Details
- Promotion: Combat Zone Wrestling
- Date established: February 13, 1999
- Current champions: Post Game (Mike Walker and Vinny Talotta)
- Date won: February 28, 2026

Statistics
- First champions: Jon Dahmer and Jose Rivera, Jr.
- Most reigns: (as a team) The BLK-OUT (Sabian and Rukus) (5) (as an individual) Sabian/BLK Jeez (9)
- Longest reign: The REP (Dave McCall and Nate Carter) (668 days)
- Shortest reign: Jon Dahmer and Jose Rivera, Jr. (<1 day); 2 Girls, 1 Cup (Beef Wellington and Greg Excellent) (<1 day)
- Oldest champion: Men's Teioh (34 years, 244 days)
- Youngest champion: Mark Briscoe (16 years old, 178 days)
- Heaviest champion: John Zandig (256 lb (116 kg)); Nate Hatred (256 lb (116 kg)); Onyx (256 lb (116 kg))
- Lightest champion: Sabian (165 lb (75 kg))

= CZW World Tag Team Championship =

Professional wrestling tag team championship

The CZW World Tag Team Championship is a professional wrestling world tag team championship owned and copyrighted by the Combat Zone Wrestling (CZW) promotion; it is contested for in their tag team division.
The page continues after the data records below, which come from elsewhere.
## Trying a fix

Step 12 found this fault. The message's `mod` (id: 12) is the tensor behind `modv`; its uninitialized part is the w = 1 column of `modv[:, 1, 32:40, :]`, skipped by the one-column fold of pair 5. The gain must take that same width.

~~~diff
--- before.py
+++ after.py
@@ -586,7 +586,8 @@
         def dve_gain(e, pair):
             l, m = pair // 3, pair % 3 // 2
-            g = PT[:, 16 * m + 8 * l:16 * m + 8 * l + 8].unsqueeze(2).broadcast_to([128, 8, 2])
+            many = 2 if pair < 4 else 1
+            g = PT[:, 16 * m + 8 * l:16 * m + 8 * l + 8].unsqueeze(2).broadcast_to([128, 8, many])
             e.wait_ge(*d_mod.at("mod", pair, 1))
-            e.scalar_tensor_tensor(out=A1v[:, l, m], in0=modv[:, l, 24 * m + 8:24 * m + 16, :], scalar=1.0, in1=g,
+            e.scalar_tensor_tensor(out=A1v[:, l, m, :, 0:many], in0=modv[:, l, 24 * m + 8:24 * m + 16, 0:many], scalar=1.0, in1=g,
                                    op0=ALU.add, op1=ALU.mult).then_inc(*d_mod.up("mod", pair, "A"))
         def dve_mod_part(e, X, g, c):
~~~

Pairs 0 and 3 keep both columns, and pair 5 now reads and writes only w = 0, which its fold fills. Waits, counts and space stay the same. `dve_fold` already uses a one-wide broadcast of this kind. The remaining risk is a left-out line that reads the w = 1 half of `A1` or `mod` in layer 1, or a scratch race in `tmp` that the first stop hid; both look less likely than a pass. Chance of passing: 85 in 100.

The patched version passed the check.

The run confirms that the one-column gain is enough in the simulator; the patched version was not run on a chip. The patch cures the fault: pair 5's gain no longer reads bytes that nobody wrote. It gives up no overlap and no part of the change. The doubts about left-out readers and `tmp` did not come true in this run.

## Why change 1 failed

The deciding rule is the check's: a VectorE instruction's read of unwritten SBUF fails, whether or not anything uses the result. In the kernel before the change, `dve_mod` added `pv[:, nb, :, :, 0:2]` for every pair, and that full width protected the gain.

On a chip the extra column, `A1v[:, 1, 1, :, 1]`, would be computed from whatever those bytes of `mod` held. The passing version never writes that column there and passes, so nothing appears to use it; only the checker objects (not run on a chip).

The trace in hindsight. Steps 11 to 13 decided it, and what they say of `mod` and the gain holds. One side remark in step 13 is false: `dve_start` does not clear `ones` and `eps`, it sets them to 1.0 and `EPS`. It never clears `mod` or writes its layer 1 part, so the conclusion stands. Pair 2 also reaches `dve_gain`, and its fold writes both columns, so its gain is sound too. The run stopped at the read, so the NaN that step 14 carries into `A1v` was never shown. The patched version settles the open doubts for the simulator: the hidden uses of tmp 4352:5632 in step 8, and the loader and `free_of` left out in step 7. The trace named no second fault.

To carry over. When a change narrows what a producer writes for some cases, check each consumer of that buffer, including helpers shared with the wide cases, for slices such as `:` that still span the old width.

It was created and debuted on February 13, 1999 at CZW's Opening Night event, where Jon Dahmer and Jose Rivera, Jr. were awarded the championship, becoming the inaugural champions in the process.
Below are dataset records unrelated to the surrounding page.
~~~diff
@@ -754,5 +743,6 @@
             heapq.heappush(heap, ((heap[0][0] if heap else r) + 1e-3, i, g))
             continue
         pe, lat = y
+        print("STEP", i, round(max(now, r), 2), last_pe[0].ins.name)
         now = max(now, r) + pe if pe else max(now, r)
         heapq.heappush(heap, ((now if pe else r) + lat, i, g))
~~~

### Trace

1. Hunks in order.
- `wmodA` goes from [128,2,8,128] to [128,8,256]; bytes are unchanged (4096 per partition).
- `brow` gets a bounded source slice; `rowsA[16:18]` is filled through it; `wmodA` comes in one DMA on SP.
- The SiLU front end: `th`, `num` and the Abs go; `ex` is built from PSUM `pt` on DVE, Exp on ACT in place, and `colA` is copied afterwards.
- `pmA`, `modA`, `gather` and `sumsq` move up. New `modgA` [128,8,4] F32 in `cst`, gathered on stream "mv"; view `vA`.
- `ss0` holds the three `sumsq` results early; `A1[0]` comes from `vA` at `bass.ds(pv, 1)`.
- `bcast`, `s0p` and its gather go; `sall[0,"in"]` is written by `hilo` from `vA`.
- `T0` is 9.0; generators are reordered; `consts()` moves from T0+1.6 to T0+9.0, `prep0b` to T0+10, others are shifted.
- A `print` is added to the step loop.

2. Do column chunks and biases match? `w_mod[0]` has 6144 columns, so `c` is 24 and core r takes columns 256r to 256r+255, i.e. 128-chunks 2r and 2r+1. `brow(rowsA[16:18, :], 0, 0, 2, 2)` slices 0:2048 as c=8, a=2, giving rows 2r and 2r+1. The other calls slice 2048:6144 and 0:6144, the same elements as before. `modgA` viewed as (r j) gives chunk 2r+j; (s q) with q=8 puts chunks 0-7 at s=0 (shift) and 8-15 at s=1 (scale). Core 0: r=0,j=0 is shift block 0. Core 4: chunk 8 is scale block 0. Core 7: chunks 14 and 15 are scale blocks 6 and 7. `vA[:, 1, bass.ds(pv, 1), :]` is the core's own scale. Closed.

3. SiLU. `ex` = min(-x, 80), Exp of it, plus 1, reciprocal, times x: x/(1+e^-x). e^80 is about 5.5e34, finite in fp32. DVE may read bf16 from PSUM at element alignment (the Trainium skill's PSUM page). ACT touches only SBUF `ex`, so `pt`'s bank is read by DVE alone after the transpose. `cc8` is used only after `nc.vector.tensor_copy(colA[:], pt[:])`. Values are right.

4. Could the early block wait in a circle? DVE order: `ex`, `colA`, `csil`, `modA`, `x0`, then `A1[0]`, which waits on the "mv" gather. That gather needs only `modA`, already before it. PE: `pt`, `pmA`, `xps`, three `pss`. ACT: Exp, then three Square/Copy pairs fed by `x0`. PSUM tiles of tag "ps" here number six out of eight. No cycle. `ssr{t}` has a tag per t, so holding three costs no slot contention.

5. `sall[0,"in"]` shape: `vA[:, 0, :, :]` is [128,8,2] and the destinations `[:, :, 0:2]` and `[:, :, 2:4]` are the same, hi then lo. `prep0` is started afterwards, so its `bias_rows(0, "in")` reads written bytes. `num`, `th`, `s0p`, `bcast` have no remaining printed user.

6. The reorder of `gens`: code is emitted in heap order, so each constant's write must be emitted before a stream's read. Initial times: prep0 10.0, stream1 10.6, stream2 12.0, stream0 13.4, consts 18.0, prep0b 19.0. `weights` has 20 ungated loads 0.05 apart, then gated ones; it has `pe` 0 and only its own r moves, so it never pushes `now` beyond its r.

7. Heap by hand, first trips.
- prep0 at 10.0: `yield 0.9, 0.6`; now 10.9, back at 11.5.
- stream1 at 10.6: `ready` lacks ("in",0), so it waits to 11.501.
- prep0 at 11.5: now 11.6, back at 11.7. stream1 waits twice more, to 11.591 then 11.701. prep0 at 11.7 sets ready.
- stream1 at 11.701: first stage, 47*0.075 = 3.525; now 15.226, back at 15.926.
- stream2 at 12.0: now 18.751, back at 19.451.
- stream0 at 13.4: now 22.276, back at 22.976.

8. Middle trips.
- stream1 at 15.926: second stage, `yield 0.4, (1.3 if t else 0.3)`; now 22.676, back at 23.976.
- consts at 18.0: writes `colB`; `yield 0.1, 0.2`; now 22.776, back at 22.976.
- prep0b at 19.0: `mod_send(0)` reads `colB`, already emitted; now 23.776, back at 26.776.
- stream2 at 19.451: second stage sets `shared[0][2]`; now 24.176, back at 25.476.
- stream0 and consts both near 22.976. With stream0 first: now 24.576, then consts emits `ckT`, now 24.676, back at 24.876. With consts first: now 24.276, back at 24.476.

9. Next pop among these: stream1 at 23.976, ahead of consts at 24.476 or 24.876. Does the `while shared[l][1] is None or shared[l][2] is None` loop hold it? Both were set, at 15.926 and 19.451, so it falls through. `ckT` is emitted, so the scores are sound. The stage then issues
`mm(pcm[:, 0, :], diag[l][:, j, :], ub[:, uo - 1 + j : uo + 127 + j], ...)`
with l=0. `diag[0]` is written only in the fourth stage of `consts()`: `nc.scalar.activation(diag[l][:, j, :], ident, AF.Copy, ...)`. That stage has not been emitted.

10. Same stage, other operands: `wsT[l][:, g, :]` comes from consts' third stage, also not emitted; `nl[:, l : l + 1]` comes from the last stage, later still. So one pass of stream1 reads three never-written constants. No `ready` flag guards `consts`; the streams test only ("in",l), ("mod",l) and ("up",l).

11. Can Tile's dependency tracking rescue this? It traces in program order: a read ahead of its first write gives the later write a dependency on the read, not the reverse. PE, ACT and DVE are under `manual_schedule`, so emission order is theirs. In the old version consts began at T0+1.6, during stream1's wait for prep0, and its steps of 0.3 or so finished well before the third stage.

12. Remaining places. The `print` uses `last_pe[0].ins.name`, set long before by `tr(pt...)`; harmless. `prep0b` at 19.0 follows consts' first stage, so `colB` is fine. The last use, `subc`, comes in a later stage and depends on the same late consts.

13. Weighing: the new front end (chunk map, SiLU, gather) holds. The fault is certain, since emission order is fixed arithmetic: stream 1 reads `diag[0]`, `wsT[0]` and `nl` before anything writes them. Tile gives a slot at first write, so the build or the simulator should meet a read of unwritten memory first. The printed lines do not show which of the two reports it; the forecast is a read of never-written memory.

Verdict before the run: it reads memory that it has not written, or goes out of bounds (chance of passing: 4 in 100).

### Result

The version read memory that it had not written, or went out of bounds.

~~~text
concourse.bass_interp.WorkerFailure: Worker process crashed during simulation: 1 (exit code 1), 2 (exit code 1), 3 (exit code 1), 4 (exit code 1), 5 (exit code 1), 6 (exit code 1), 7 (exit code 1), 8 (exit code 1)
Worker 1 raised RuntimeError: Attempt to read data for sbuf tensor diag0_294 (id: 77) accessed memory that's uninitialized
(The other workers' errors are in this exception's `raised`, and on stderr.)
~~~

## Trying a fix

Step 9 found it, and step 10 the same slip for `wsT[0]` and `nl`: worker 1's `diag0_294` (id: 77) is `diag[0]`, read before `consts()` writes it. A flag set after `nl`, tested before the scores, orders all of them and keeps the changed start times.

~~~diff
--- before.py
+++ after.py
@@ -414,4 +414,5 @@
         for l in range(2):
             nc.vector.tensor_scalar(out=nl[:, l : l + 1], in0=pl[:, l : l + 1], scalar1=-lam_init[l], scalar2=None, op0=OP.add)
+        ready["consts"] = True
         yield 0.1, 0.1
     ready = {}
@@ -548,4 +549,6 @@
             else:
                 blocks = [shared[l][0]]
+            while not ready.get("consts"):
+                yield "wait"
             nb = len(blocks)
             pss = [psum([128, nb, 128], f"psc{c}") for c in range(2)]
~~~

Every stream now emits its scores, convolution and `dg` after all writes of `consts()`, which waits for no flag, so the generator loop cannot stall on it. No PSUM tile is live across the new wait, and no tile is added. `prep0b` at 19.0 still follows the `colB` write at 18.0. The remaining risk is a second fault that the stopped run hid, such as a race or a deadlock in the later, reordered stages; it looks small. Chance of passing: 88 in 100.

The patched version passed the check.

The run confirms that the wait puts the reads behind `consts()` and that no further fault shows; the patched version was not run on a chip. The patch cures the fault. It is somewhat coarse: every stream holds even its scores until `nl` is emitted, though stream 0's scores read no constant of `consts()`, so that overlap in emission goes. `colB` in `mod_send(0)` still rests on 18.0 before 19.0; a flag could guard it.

Overall, there have been 60 reigns, shared between 77 individual wrestlers and 44 teams, and four vacancies.

Post Game (Mike Walker & Vinny Talotta), are the current champions in their third reign.

==History==
On February 13, 1999, CZW debuted their version of a tag team championship, which they named the CZW World Tag Team Championship at the company's Opening Night event. Jon Dahmer and Jose Rivera, Jr. were awarded the championship at the said event, becoming the inaugural champions in the process. Although the title is a world tag team championship, supposedly only intended for tag teams, a wrestler has held the championship by himself – Justice Pain. Pain held the championship during his entire reign alone, from November 20, 1999 to January 8, 2000, when he lost it to The Thrill Kill Kult (Diablos Macabre and Midknight); the same team he defeated to win the championship.

==Reigns==

The inaugural champions were Jon Dahmer and Jose Rivera, Jr., who were awarded the championship on February 13, 1999 at CZW's Opening Night event. At 668 days, The REP (Dave McCall and Nate Carter)'s third reign is the longest in the title's history. Dahmer's and Rivera, Jr.'s only reign and 2 Girls, 1 Cup (Beef Wellington and Greg Excellent)'s first reign are tied for the record for the shortest in the title's history at less than one day. The BLK-OUT (Sabian and Rukus) hold the record for most reigns, with five. Milk Chocolate (Brandon Watts and Randy Summers) are the current champions, who are in their first reign. They defeated CMD (Desean Pratt and Boom Harden) on September 3, 2023, at CZW Limelight XX to win the titles. Overall, there have been 60 reigns, shared between 77 individual wrestlers and 44 teams, and four vacancies.